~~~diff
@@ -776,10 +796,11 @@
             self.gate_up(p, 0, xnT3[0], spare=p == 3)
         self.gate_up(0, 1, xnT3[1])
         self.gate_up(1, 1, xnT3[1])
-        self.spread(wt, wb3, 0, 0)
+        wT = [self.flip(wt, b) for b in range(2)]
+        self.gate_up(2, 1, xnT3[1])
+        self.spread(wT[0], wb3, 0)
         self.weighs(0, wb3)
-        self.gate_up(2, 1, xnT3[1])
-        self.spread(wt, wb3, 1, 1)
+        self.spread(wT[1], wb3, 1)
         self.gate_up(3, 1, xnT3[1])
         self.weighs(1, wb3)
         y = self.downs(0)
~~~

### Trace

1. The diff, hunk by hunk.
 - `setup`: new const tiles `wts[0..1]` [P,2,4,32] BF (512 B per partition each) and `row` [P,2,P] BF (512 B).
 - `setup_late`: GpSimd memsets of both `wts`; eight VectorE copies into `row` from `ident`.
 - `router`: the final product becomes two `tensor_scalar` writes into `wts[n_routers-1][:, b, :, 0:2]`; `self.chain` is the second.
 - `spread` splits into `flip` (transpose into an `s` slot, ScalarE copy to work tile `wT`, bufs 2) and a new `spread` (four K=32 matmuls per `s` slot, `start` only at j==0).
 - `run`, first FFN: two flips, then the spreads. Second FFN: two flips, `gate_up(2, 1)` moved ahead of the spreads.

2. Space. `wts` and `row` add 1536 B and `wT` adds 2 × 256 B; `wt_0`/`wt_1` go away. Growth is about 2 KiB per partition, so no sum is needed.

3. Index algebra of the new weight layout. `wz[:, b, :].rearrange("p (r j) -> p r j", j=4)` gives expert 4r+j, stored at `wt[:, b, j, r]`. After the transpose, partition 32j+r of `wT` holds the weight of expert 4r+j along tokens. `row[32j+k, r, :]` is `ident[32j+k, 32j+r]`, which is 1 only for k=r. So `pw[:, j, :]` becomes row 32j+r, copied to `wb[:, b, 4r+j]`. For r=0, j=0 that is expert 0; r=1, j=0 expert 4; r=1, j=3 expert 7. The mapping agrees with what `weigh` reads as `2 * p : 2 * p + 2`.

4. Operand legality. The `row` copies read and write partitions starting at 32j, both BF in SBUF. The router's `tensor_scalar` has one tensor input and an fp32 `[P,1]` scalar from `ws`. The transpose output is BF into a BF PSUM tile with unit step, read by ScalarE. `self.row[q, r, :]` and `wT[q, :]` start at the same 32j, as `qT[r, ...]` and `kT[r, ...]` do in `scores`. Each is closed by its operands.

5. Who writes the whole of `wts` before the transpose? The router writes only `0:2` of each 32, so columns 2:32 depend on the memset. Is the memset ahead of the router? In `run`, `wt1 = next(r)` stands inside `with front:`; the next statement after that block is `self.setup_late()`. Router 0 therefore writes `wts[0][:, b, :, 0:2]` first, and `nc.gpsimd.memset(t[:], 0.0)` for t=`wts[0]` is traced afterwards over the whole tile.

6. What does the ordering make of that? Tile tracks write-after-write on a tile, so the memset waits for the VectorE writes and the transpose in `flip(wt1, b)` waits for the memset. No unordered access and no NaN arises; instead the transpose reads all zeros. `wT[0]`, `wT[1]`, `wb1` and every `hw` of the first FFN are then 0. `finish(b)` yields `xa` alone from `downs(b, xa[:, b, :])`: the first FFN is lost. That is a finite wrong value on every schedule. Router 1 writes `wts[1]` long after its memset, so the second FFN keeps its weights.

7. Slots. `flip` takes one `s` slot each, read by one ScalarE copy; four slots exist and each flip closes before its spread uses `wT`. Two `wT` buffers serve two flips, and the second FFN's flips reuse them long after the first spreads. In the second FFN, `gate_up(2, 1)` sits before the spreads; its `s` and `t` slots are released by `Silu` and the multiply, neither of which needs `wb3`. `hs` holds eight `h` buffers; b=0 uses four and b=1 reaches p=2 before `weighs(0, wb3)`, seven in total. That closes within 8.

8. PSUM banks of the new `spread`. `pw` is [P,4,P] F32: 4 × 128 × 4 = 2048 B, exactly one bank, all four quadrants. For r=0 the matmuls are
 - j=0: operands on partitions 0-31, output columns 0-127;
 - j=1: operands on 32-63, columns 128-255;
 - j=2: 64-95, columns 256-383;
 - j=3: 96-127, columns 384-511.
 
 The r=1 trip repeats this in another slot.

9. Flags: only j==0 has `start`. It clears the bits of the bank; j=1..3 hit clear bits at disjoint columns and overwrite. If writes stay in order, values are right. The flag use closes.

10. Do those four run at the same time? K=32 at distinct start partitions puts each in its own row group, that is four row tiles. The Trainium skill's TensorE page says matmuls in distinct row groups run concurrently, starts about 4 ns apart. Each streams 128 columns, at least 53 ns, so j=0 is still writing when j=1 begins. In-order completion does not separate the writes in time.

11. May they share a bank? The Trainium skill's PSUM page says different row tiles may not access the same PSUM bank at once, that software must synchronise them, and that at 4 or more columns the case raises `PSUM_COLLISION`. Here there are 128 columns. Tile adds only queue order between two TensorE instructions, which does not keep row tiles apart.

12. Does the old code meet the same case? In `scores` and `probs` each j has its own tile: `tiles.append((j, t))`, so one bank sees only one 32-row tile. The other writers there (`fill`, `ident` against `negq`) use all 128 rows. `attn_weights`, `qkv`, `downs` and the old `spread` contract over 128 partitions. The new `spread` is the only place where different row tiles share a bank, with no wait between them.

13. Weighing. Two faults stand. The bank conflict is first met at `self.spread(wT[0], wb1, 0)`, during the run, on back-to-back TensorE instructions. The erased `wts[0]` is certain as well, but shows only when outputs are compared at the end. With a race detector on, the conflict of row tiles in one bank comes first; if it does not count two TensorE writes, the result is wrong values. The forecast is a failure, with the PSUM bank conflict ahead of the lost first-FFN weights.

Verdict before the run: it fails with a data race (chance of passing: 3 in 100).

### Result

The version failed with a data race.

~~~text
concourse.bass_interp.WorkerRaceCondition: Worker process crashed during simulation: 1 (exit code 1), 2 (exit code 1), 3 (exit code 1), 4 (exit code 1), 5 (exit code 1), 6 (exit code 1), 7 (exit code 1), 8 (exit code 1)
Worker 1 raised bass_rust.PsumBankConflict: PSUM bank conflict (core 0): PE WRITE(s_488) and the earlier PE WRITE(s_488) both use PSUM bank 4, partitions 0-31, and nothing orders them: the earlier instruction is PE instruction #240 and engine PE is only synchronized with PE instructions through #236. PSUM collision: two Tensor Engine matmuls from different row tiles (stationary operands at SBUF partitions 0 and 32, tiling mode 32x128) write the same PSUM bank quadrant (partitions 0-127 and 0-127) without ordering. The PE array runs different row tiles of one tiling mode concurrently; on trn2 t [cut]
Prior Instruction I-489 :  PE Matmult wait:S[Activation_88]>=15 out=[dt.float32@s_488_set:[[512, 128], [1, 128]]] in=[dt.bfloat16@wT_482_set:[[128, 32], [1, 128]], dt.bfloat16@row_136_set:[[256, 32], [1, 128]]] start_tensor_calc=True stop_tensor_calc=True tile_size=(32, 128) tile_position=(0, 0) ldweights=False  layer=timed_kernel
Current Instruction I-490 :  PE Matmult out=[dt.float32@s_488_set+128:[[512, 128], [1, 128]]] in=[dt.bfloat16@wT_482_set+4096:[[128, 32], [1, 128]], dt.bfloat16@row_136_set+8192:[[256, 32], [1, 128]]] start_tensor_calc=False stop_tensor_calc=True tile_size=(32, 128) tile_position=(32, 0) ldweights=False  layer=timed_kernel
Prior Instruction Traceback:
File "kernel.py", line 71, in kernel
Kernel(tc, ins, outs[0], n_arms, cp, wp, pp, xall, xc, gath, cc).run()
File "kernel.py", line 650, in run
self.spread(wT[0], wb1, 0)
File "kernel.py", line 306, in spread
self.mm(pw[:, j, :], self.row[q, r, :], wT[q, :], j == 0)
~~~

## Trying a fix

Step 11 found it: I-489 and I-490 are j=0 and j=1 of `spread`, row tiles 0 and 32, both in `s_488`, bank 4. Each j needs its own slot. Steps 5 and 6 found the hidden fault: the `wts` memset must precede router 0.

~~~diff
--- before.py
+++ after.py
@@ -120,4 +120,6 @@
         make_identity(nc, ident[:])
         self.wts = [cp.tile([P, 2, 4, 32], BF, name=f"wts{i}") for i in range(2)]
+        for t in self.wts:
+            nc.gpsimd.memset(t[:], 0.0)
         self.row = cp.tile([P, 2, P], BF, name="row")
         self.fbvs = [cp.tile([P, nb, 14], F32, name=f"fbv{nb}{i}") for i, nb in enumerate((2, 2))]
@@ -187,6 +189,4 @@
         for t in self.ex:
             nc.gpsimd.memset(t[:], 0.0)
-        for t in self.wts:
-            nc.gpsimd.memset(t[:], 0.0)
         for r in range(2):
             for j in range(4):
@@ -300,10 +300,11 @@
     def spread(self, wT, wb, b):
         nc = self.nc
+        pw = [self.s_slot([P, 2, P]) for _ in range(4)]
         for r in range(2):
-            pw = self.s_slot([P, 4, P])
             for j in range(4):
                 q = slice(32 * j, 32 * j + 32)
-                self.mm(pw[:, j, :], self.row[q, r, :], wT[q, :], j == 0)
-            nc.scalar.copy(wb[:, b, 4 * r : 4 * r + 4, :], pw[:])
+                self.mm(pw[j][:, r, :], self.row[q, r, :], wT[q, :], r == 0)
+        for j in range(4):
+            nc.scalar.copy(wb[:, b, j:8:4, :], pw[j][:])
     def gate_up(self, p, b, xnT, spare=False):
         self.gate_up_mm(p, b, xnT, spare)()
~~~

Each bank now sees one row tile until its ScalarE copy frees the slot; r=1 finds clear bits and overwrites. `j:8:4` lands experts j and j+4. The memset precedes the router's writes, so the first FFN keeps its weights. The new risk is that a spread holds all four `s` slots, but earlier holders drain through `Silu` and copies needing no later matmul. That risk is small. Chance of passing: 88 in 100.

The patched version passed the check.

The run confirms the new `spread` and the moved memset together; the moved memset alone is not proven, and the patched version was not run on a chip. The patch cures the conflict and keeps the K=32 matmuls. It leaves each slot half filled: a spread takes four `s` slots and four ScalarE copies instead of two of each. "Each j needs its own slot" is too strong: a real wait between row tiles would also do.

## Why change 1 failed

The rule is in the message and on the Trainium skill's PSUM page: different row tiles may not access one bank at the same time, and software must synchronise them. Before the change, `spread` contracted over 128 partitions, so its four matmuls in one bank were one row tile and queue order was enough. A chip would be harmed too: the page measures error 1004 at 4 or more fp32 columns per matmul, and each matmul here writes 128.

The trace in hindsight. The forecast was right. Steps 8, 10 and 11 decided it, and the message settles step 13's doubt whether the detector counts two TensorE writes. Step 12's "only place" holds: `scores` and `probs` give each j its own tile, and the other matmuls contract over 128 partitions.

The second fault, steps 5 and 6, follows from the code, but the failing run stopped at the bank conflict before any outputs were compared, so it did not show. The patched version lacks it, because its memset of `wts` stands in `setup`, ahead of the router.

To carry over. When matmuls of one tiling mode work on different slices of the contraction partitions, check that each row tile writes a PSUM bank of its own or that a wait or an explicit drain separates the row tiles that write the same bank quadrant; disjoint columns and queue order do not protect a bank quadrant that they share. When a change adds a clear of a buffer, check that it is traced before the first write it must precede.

What you need to do: Include the first line of the listing, the line with "GpSimd memsets of", and every line between them, each repeated exactly, and output only those.

Answer below:
~~~diff
@@ -776,10 +796,11 @@
             self.gate_up(p, 0, xnT3[0], spare=p == 3)
         self.gate_up(0, 1, xnT3[1])
         self.gate_up(1, 1, xnT3[1])
-        self.spread(wt, wb3, 0, 0)
+        wT = [self.flip(wt, b) for b in range(2)]
+        self.gate_up(2, 1, xnT3[1])
+        self.spread(wT[0], wb3, 0)
         self.weighs(0, wb3)
-        self.gate_up(2, 1, xnT3[1])
-        self.spread(wt, wb3, 1, 1)
+        self.spread(wT[1], wb3, 1)
         self.gate_up(3, 1, xnT3[1])
         self.weighs(1, wb3)
         y = self.downs(0)
~~~

### Trace

1. The diff, hunk by hunk.
 - `setup`: new const tiles `wts[0..1]` [P,2,4,32] BF (512 B per partition each) and `row` [P,2,P] BF (512 B).
 - `setup_late`: GpSimd memsets of both `wts`; eight VectorE copies into `row` from `ident`.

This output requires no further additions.